In the males, the G_x component was greater than G_y and G_z components (p<0.01). The G_y and G_z components had not significant differences. In the females, the G_y component was smaller than G_x component (p<0.01) and G_z component (p<0.05 in females younger than 30 years and p<0.01 in females elder than 30 years). The G_z component was smaller than G_x component in females elder than 30 years (p<0.05). In females younger than 30 years the G_x and G_z components had not significant differences.

The decartograms showing the distribution of the dipole component of the depolarized state duration shortening in typical cases are presented at Figs. 1 and 2.

Figure 1. Decartogram of 22 years old male.

Figure 2. Decartogram of 45 years old female.

There were no statistically significant differences of the parameters under consideration between the groups of subjects aged less than 30 years and more than 30 years.

DISCUSSION

Our data concerning the sex differences of the “recovery acceleration” vector are in some accordance with the data on the sex differences of ventricular gradient from [2]. In that study, there was a smaller Y-component and a larger Z-component of ventricular gradient in females than in males.
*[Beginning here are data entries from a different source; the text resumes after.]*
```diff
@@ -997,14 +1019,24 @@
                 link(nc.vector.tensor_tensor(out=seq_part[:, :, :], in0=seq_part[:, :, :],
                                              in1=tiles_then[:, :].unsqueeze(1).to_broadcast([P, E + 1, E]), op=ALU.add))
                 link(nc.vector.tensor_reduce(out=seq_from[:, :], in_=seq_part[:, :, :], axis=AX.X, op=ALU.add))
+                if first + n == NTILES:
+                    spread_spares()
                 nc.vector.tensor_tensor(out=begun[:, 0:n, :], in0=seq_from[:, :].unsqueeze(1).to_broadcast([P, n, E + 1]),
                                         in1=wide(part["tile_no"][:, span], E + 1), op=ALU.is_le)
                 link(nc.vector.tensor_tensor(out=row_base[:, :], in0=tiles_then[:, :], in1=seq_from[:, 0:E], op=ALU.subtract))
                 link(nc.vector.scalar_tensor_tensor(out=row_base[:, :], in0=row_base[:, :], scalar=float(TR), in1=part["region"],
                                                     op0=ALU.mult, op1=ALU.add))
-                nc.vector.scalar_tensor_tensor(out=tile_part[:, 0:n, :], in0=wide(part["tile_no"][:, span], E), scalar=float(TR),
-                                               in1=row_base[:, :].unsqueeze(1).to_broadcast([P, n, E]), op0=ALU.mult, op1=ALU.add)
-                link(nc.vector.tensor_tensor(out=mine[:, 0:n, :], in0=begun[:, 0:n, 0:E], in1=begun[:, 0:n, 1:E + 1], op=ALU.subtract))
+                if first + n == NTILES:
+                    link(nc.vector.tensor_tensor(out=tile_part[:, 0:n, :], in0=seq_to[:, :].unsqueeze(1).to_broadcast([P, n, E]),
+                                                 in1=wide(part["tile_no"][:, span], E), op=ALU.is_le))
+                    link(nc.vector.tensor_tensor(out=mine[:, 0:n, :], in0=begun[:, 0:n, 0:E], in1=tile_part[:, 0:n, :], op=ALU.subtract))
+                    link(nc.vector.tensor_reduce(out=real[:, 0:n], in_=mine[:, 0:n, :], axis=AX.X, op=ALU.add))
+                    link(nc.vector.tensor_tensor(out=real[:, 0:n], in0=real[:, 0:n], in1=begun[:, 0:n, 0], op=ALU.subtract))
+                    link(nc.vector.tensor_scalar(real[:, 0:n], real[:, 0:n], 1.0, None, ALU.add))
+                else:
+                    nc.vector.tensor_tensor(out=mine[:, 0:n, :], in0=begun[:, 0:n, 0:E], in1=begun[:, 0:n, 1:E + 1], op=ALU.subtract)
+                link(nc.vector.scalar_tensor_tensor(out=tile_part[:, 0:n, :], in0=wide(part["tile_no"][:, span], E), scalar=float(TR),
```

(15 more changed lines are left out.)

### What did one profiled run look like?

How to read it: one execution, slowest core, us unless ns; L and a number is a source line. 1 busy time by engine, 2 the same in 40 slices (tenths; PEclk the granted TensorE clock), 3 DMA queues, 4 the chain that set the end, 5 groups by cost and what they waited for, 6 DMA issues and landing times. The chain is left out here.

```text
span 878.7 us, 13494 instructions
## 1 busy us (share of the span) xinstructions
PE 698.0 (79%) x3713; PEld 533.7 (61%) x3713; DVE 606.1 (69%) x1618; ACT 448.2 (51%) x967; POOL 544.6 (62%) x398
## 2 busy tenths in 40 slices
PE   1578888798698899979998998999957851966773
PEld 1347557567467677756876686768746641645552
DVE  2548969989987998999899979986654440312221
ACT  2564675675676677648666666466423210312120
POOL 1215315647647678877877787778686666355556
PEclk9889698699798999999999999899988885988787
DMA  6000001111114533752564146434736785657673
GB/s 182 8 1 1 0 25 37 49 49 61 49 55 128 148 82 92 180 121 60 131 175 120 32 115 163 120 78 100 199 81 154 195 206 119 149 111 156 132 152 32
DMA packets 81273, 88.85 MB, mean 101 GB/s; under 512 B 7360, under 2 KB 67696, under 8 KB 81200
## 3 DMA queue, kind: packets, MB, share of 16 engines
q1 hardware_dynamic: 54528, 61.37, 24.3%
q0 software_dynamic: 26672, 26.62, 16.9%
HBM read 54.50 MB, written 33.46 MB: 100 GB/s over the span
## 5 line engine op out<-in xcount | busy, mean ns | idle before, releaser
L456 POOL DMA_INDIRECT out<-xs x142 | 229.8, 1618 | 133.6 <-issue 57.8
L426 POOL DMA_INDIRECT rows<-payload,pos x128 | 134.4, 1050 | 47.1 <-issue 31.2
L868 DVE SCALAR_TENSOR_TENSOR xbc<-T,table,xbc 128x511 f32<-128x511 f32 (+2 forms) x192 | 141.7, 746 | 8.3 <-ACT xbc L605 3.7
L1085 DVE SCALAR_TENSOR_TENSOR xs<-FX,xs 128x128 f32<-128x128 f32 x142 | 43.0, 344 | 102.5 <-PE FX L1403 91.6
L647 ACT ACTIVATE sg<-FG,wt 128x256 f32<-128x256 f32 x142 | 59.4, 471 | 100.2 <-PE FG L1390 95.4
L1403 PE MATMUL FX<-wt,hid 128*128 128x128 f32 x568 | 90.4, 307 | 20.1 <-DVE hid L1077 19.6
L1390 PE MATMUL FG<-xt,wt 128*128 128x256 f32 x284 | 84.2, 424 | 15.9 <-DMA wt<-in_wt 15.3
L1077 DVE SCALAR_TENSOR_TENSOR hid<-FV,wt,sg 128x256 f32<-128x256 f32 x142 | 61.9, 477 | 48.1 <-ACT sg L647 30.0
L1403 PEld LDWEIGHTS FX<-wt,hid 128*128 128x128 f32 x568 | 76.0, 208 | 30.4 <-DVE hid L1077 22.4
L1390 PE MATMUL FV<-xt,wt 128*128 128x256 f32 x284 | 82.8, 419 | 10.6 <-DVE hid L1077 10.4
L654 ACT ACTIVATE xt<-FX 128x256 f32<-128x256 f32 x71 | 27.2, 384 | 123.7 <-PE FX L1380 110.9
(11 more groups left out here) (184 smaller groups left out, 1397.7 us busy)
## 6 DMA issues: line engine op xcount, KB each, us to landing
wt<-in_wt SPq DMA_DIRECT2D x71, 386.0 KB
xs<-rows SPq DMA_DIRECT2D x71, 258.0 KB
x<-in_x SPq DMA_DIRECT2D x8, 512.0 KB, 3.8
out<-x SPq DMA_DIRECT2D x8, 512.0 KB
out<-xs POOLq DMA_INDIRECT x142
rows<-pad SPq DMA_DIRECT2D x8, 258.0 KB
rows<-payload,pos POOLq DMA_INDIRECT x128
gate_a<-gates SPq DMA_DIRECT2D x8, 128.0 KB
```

In our study the G_y component was significantly smaller in females than in males only in the subjects elder than 30 years. At the same time, in the younger as well as in elder group of females the G_y component was significantly smaller than G_z component, in males the G_y and G_z components had no significant differences.
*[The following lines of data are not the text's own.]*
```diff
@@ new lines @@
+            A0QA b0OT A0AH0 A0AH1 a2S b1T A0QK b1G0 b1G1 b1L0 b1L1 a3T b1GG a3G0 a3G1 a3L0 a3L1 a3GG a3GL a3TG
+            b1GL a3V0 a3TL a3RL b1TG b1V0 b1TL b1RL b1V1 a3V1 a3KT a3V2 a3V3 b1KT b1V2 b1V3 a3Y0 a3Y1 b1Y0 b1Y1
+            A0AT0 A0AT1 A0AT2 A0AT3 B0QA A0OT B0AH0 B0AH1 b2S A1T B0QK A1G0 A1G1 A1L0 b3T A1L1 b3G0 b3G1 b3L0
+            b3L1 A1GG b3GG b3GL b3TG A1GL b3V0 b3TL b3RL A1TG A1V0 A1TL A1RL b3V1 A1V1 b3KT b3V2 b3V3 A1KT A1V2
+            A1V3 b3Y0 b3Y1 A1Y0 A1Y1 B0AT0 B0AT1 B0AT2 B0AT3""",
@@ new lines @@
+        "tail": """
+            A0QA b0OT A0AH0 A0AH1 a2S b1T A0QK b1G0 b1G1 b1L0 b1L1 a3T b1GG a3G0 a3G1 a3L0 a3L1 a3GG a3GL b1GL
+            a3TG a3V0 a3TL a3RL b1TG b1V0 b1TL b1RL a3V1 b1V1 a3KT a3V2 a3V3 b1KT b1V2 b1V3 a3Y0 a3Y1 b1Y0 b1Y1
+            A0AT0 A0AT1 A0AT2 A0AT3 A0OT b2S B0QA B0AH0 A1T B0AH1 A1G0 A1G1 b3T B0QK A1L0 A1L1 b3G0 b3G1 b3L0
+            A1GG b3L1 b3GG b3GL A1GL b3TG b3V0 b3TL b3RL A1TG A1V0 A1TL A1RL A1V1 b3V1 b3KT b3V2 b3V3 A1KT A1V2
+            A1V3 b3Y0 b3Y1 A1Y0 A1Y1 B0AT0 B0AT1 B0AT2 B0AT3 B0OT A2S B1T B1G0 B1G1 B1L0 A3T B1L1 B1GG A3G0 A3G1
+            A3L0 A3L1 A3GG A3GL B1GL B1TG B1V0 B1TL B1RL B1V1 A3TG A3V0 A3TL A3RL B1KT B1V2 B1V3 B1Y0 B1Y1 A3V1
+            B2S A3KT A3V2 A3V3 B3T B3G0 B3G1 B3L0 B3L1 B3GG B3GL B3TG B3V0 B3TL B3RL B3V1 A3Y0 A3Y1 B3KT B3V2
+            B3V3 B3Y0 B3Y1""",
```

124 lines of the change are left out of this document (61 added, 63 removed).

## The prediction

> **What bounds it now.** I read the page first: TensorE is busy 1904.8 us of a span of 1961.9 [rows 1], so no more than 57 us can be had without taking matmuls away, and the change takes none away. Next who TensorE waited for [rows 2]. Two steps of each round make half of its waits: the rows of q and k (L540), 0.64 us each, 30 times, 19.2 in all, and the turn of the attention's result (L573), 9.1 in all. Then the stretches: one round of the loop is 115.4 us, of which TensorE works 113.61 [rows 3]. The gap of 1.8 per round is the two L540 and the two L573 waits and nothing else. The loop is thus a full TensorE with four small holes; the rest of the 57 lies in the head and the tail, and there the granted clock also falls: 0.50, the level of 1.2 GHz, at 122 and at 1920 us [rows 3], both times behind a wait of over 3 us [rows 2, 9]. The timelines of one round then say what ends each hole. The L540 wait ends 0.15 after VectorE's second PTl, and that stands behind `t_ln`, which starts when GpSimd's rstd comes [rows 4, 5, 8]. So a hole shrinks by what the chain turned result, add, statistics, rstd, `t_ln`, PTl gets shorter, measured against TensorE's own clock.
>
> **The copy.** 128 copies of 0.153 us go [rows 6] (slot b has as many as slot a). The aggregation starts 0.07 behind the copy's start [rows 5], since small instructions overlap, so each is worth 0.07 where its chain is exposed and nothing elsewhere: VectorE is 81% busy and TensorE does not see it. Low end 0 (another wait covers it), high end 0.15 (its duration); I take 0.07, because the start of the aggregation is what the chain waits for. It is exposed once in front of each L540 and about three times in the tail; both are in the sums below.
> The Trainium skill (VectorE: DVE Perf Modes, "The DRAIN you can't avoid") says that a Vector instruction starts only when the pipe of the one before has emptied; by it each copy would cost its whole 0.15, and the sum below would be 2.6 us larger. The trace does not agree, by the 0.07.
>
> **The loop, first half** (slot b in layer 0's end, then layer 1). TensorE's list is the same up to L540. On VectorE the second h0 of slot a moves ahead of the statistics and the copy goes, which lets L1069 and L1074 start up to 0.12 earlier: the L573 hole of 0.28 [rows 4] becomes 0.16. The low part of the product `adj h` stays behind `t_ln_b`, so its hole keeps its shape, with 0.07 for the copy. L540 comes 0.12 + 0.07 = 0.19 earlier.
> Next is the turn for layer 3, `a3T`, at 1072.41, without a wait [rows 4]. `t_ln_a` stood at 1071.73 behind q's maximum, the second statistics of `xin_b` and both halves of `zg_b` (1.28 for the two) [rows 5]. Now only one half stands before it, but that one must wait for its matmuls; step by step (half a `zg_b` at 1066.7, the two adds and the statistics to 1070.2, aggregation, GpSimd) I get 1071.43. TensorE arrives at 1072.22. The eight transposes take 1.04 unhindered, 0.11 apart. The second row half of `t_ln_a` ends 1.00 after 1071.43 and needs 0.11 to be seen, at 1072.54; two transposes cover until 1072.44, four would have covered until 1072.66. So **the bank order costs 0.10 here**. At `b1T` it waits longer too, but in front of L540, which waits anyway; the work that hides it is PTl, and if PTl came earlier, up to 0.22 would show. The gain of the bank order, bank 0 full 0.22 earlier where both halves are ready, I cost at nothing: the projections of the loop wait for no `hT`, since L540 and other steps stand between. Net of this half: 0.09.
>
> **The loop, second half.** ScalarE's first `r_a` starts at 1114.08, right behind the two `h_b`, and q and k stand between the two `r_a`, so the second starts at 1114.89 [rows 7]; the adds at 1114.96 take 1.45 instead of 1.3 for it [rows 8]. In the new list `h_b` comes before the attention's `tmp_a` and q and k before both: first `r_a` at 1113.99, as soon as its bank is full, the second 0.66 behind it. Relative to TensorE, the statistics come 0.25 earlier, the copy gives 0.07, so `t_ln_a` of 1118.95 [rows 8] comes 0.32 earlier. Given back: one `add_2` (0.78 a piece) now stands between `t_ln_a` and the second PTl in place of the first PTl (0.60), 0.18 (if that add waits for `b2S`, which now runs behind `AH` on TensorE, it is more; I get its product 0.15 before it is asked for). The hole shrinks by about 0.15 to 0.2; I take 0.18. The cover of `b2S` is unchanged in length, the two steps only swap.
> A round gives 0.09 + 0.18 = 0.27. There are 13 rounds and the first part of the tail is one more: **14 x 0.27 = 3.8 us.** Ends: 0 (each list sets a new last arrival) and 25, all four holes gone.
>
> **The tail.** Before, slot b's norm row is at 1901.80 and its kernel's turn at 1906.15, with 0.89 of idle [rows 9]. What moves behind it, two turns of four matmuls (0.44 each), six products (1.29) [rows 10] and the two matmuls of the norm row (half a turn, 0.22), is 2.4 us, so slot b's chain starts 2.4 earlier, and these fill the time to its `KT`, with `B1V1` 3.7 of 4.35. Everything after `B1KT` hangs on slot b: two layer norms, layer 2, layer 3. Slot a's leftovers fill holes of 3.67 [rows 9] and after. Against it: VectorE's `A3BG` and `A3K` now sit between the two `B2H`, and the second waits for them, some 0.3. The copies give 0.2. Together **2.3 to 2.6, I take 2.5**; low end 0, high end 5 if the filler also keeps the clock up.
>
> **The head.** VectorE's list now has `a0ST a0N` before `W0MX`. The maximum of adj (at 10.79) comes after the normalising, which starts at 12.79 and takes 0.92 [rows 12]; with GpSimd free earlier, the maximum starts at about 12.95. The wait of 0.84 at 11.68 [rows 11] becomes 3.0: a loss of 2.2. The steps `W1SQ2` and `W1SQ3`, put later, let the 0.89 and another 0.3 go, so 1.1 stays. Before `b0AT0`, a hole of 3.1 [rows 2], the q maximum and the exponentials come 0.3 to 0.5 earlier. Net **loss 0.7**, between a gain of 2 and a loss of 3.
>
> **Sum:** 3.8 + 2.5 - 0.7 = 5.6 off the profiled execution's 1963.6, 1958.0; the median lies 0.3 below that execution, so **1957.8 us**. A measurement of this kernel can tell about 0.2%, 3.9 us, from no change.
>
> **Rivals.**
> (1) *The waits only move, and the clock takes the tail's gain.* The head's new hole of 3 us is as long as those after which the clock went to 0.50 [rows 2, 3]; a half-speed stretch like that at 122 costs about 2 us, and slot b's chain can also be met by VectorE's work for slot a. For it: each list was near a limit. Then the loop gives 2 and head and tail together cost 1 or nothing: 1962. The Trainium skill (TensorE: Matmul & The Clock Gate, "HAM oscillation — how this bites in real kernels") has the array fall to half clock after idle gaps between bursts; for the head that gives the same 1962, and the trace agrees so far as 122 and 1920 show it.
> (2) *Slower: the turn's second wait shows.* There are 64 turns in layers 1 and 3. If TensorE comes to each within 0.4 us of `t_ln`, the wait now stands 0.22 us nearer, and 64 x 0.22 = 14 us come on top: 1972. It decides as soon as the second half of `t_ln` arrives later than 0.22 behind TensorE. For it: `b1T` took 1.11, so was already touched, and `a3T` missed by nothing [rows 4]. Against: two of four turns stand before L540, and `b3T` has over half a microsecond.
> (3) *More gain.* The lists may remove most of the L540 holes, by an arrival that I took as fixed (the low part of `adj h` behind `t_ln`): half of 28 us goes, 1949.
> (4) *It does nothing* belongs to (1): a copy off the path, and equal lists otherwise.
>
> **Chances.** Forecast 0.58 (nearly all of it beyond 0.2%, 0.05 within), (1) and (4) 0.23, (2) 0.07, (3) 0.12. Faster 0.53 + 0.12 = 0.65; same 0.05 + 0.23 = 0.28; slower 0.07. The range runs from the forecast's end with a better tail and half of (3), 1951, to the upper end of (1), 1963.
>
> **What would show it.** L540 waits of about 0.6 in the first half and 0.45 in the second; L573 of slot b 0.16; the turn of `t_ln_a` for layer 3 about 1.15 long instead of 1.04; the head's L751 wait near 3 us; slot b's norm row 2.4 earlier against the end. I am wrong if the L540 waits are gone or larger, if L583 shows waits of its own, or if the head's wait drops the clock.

It is interesting to note that the decartograms showing the distribution of the dipole component of the depolarized state duration depict these differences in a clear form. In Fig. 2 it is seen that in the female the main differences in action potential duration are found between the right-anterior and the left-posterior parts of the imaging sphere, in other words, between the right and left ventricles. In this case, the action potential in the right ventricle is relatively longer than in the left ventricle. In the male, as it is seen in Fig.1, the vertical component of ventricular gradient is more pronounced. The main differences in the action potential duration are found between the apex and the basal regions of the heart. The action potential in the apical regions is relatively longer than in the basal regions.
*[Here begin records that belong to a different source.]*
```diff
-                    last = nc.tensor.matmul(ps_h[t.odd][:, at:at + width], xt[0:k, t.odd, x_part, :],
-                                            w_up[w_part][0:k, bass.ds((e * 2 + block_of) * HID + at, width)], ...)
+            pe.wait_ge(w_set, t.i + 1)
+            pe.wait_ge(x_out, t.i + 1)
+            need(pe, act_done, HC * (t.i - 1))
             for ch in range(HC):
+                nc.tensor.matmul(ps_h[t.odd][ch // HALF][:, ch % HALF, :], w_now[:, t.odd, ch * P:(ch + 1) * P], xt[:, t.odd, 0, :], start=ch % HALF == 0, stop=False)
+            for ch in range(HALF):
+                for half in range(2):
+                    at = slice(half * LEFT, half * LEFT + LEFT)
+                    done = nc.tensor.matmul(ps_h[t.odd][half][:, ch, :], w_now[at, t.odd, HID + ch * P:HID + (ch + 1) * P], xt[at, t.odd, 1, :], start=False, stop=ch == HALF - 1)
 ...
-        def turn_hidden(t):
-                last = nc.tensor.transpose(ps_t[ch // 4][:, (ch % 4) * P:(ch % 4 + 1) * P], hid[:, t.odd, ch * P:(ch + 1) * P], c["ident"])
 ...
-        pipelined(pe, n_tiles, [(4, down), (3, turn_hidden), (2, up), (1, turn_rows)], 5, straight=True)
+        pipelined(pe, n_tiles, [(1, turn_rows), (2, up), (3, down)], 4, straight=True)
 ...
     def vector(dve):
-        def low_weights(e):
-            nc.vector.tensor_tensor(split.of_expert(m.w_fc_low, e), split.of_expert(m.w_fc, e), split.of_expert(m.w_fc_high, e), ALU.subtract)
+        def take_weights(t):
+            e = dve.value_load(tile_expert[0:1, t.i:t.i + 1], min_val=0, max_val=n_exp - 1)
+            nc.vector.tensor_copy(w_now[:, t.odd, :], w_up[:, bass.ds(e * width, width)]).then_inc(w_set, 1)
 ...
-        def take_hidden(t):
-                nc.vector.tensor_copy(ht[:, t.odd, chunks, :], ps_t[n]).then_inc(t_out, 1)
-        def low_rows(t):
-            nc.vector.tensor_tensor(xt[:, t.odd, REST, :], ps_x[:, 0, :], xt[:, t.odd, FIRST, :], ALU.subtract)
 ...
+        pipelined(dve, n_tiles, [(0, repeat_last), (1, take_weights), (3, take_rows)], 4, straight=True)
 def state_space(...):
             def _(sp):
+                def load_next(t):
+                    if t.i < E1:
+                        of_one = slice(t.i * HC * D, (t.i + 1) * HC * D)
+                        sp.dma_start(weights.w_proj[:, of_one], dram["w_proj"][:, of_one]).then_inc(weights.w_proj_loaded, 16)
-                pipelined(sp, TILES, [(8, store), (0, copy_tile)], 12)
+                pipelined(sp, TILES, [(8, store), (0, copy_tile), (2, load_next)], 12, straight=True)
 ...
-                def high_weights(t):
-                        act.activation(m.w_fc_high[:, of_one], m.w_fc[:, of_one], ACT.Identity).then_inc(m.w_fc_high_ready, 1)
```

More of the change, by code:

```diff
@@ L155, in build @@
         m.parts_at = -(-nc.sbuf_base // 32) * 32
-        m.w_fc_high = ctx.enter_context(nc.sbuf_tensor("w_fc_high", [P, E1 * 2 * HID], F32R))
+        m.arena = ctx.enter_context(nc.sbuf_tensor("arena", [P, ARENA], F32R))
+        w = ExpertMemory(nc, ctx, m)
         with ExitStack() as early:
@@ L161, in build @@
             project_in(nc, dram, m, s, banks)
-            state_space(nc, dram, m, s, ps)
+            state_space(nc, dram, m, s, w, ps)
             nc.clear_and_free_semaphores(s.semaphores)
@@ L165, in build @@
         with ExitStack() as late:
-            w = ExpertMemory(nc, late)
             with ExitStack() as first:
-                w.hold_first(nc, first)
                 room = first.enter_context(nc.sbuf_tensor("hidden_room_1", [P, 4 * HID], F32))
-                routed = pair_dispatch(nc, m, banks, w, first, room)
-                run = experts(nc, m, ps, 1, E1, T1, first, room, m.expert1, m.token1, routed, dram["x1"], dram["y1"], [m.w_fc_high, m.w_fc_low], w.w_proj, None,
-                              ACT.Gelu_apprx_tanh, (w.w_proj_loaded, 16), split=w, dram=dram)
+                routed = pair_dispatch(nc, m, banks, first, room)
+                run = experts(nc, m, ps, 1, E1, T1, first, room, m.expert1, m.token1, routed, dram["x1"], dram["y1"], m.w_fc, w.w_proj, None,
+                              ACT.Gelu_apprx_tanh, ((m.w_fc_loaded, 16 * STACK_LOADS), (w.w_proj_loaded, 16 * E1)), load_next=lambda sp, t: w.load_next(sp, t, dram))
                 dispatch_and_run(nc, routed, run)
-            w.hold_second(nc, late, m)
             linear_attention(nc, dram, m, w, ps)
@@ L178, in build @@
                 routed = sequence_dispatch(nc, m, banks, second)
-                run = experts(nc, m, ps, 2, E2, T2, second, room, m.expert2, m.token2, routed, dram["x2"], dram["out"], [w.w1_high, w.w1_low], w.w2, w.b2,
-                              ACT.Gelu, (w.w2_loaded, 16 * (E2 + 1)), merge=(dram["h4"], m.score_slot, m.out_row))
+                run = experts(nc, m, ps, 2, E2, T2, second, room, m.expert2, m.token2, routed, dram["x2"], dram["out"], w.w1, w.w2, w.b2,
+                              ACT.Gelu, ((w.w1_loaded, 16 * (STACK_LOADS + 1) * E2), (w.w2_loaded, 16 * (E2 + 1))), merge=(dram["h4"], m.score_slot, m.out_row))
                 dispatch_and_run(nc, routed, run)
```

It is unclear why females as compared with males have a more pronounced difference in the action potential durations between the right and left ventricles. Some studies have shown that an estrogen, in particular, the 17beta-estradiol, may prolong the action potential duration in ventricle myocytes [3, 4]. Whether it can make some biotransformation in the lungs and therefore affect the right ventricle to a greater extent than the left ventricle, should be further investigated.

REFERENCES

[1]  L.I. Titomir, I. Ruttkay-Nedecky, L. Bacharova, Comprehensive analysis of the electrocardiogram in orthogonal leads. Moscow: Nauka, 2001 (in Russian).

[2]  K. Yamauchi, I. Sotobata, “Sex and age differences in ventricular gradient”, Jpn. J. Med., vol. 30, pp. 504-508, 1991.

[3]  S. Tanabe, T. Hata, M. Hiraoka, “Effects of estrogen on action potential and membrane currents in guinea pig ventricular myocytes”, Am. J. Physiol., vol. 277 (2 Pt 2), pp. H826-33, 1999.

[4]  F. Berger, U. Borchard, D. Hafner, et al.,  “Effects of 17beta-estradiol on action potentials and ionic currents in male rat ventricular myocytes”, Naunyn. Schmiedebergs. Arch. Pharmacol., vol. 356 (6), pp. 788-96, 1997.